00:01
It's important when you're thinking about CPR
and how you're going to discuss this
with patients and families
that prognosis of CPR
and, you know, what happens afterwards after a cardiac
arrest of whether or not it's going to be successful.
00:19
And there are three ways
to think about prognosis.
00:22
There's immediate survival after the CPR attempt,
so, do you restore the heart and the breathing?

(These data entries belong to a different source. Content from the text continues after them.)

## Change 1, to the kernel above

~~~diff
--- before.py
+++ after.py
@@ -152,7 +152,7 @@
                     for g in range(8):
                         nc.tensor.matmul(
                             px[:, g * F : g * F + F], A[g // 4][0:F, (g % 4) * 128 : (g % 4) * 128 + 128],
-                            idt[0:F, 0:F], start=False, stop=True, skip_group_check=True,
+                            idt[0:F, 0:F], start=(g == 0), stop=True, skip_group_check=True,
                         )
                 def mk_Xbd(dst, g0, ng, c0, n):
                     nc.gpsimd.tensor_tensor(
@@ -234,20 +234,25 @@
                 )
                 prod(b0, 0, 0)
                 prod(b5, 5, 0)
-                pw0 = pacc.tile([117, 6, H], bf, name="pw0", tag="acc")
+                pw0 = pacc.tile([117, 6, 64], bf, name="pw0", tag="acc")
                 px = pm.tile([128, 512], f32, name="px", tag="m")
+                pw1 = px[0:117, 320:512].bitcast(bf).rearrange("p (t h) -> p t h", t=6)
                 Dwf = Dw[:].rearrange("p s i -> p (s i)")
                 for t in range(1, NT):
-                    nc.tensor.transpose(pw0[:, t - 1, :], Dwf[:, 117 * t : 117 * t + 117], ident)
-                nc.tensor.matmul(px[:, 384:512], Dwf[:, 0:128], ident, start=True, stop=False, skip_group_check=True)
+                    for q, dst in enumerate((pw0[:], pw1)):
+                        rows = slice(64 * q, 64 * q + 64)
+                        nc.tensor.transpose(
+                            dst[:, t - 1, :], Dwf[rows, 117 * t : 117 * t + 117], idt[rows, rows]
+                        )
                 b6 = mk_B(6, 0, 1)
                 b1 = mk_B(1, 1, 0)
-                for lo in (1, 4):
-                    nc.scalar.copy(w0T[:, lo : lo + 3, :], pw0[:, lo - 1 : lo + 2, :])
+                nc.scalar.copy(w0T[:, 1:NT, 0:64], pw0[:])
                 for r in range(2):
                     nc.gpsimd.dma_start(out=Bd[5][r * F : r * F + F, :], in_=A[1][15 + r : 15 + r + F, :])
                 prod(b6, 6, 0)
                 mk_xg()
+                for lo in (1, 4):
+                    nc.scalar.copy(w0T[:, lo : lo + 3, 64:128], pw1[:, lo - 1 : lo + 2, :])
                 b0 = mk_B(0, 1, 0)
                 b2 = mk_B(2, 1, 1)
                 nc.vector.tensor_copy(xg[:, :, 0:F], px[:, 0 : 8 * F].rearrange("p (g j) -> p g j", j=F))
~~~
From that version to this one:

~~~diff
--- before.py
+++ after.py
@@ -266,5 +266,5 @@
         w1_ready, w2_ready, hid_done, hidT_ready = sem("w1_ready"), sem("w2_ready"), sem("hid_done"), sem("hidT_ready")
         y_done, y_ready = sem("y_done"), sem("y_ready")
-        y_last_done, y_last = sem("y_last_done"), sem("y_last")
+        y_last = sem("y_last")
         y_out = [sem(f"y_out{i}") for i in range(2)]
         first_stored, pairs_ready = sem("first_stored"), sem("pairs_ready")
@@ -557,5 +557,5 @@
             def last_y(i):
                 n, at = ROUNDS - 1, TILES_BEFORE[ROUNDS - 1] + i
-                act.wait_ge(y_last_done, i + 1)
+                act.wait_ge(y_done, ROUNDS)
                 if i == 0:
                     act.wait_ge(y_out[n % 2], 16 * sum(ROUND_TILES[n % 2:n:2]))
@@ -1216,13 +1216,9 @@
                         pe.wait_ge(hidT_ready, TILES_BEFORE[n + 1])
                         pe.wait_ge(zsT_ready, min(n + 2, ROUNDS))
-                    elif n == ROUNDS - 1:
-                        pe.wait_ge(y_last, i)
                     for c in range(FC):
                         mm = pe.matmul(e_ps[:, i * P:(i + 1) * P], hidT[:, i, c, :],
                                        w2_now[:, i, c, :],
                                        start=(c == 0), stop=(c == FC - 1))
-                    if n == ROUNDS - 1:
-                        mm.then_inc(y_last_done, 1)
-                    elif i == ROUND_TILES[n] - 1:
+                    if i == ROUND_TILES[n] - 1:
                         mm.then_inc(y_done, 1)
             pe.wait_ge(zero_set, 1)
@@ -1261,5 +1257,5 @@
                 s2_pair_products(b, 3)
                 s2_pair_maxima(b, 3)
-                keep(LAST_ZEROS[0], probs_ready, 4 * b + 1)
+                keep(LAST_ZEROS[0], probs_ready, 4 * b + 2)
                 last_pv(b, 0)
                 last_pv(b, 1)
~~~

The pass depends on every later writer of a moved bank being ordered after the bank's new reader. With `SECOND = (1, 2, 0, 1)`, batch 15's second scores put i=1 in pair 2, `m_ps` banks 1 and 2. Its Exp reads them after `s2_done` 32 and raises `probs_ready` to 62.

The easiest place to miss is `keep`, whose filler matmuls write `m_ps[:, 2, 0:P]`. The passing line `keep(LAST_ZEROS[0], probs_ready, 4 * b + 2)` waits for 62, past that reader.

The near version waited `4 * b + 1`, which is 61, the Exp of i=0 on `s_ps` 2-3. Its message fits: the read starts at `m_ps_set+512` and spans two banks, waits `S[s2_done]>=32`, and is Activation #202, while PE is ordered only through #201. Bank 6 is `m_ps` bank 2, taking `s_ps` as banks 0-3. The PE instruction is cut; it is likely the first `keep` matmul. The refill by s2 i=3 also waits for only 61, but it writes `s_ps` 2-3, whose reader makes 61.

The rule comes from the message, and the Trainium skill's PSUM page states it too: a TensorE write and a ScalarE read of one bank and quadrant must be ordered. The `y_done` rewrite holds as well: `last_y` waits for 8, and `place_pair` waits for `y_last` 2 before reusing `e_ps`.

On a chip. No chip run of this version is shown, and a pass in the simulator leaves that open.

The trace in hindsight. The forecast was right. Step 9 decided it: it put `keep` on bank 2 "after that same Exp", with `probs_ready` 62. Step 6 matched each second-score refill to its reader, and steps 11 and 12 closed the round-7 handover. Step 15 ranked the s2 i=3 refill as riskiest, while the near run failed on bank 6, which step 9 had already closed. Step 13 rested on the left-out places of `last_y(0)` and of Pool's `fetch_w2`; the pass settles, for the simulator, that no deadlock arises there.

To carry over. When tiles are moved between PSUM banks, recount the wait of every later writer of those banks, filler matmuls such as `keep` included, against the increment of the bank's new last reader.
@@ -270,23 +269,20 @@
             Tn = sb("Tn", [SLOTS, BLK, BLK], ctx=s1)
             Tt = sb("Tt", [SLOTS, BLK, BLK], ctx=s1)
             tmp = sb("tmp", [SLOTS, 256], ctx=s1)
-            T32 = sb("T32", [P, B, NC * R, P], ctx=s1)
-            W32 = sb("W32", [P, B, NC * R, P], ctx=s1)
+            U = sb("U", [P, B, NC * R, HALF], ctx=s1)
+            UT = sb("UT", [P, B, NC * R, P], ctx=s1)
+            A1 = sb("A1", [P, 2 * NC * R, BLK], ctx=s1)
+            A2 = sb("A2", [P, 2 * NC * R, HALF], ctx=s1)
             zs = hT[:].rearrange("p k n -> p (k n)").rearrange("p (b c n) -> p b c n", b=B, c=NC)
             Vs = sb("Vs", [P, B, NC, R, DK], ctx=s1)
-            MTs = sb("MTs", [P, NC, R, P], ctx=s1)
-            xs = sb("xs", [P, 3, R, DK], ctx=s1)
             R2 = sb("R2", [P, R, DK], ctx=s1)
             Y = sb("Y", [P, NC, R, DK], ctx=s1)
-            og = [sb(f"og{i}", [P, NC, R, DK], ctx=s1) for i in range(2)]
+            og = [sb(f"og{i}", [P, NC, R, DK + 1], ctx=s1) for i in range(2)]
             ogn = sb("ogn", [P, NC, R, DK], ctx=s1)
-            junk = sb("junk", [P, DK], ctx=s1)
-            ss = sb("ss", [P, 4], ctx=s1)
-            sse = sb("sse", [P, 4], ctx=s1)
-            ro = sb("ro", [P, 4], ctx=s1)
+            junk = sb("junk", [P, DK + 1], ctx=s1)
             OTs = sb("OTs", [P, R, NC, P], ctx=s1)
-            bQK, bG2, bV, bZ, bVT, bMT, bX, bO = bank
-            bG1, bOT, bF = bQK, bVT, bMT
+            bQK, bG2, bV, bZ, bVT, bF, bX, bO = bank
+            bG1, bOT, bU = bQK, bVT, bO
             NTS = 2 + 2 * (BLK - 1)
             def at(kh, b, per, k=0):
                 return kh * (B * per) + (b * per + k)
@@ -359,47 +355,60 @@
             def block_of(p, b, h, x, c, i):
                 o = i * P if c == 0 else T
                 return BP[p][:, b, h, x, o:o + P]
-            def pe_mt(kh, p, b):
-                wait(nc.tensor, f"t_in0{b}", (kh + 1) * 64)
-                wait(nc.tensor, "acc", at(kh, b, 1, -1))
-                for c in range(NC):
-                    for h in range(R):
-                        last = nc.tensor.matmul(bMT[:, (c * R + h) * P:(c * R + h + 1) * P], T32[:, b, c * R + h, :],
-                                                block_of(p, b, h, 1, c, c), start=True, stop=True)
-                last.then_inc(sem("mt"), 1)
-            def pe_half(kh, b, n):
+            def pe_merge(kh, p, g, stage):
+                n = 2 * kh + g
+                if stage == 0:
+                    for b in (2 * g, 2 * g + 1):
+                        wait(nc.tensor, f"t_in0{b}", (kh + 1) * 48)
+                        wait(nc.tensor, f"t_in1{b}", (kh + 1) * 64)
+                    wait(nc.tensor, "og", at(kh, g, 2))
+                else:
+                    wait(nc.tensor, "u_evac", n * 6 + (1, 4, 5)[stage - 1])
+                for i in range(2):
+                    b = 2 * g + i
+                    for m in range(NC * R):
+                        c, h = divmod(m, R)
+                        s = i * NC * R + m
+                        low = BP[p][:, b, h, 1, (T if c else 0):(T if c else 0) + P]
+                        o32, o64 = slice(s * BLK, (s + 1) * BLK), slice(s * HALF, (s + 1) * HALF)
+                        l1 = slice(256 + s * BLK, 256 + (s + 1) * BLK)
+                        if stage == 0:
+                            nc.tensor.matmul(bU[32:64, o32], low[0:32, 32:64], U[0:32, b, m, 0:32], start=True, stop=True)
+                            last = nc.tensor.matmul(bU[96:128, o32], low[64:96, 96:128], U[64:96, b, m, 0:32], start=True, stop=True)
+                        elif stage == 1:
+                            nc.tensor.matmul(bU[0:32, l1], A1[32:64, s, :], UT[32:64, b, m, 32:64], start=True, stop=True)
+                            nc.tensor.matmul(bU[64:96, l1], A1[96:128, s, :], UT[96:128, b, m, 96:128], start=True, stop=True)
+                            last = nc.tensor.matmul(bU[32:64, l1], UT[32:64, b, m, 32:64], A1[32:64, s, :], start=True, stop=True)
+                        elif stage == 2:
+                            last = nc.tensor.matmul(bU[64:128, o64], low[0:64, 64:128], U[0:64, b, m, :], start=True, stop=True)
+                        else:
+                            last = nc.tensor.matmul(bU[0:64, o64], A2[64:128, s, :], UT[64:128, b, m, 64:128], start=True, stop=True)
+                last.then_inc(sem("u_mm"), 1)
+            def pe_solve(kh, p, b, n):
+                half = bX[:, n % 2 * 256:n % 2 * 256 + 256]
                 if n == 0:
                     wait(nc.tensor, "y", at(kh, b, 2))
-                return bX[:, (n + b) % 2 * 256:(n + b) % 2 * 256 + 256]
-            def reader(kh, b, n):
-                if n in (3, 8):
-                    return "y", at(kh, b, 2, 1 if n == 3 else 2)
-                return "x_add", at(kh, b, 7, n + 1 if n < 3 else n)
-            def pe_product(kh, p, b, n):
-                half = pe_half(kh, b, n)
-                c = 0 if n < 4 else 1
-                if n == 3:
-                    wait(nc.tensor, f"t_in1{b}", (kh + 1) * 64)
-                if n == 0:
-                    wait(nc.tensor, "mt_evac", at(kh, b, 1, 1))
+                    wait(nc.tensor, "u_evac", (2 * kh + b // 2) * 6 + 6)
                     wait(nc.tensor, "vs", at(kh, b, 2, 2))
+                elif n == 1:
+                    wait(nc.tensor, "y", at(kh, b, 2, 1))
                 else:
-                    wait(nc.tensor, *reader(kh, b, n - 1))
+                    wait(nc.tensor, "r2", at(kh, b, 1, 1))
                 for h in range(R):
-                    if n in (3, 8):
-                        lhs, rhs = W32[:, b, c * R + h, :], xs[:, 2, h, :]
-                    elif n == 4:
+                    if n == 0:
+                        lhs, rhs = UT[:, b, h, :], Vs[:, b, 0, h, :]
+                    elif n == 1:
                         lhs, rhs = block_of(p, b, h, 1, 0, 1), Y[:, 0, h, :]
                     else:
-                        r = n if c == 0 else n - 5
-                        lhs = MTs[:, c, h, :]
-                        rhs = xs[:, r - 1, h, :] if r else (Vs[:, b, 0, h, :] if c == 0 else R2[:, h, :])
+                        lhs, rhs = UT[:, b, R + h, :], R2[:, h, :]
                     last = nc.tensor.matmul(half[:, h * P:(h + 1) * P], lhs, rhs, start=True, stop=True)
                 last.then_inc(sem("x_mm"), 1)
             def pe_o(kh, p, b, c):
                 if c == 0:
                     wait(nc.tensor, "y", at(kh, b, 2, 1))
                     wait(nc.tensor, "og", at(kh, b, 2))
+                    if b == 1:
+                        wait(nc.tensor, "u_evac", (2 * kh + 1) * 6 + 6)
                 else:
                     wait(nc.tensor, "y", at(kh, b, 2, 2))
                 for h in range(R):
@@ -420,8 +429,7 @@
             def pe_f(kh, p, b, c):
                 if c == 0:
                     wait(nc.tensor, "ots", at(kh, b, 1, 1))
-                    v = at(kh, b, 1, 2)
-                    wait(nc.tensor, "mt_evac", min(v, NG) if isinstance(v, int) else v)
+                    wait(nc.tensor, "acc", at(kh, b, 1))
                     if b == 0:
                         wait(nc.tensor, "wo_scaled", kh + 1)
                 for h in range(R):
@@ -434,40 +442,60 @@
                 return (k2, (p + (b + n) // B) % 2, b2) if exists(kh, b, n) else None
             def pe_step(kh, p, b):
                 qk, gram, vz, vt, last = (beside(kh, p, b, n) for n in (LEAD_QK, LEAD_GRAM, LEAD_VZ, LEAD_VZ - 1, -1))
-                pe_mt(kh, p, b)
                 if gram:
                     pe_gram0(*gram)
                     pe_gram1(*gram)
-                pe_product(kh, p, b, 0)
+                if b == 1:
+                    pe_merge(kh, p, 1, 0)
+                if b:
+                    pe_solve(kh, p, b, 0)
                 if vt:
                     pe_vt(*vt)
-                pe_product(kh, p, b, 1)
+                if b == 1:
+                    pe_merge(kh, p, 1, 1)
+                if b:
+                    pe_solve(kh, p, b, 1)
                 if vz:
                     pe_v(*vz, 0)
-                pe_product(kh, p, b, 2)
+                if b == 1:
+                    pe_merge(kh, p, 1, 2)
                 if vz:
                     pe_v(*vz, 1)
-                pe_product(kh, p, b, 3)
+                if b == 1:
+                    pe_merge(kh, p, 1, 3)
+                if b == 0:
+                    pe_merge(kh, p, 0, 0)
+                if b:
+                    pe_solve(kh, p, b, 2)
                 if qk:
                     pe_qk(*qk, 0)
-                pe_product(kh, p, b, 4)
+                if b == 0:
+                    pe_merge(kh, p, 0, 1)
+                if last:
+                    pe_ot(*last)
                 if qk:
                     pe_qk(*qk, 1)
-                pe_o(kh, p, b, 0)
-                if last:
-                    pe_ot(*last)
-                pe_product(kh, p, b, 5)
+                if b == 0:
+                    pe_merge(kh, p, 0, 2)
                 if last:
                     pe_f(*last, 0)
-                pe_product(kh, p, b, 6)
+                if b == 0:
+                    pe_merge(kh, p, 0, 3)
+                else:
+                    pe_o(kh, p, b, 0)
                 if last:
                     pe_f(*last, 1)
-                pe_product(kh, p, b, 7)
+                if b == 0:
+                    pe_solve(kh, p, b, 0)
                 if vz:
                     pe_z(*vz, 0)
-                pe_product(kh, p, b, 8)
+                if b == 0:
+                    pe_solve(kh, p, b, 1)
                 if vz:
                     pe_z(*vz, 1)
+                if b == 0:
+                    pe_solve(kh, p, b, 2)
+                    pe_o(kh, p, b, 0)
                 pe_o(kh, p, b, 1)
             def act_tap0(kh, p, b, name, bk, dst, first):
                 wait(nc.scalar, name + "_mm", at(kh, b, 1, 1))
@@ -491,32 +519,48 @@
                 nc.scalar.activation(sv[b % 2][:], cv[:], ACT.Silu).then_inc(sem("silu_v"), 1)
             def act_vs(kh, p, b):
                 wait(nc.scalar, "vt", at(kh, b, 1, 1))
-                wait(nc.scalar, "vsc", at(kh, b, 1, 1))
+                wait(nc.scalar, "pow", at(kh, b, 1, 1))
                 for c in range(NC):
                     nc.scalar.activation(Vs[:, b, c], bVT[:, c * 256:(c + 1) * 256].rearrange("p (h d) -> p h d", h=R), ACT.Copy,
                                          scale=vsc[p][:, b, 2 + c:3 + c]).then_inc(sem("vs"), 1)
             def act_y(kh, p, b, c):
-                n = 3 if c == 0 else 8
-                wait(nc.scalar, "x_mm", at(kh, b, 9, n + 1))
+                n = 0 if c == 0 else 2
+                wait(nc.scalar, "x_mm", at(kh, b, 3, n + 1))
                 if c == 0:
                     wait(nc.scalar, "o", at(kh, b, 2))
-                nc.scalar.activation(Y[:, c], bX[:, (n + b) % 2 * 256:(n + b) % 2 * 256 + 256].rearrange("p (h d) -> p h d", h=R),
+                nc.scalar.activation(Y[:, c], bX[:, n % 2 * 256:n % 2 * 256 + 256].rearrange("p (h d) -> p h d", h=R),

There's survival to hospital discharge.
00:33
So, maybe right after the arrest,
you've brought the person back
but they actually don't survive
to leave the hospital.
00:41
And then, the third way to think about prognosis
is survival with intact neurologic function.
00:46
So, in that period of time where they
were getting hypoxic or, you know, anoxic
because they weren't having
any kind of circulation,
did they suffer any neurologic
consequence as a result of that?
Some brain injury from the hypoxia.
01:03
And there are going to be two things
that are going to be important
in thinking about whether or not
the CPR is going to be successful.
01:12
There may be CPR factors themselves,
but also, patient factors
that will confer whether or not there's
going to be a good or poor prognosis.
01:21
So, let's look a little bit closer at the factors
with regard to the resuscitation efforts themselves.
01:27
So, whether it's in hospital or out of hospital.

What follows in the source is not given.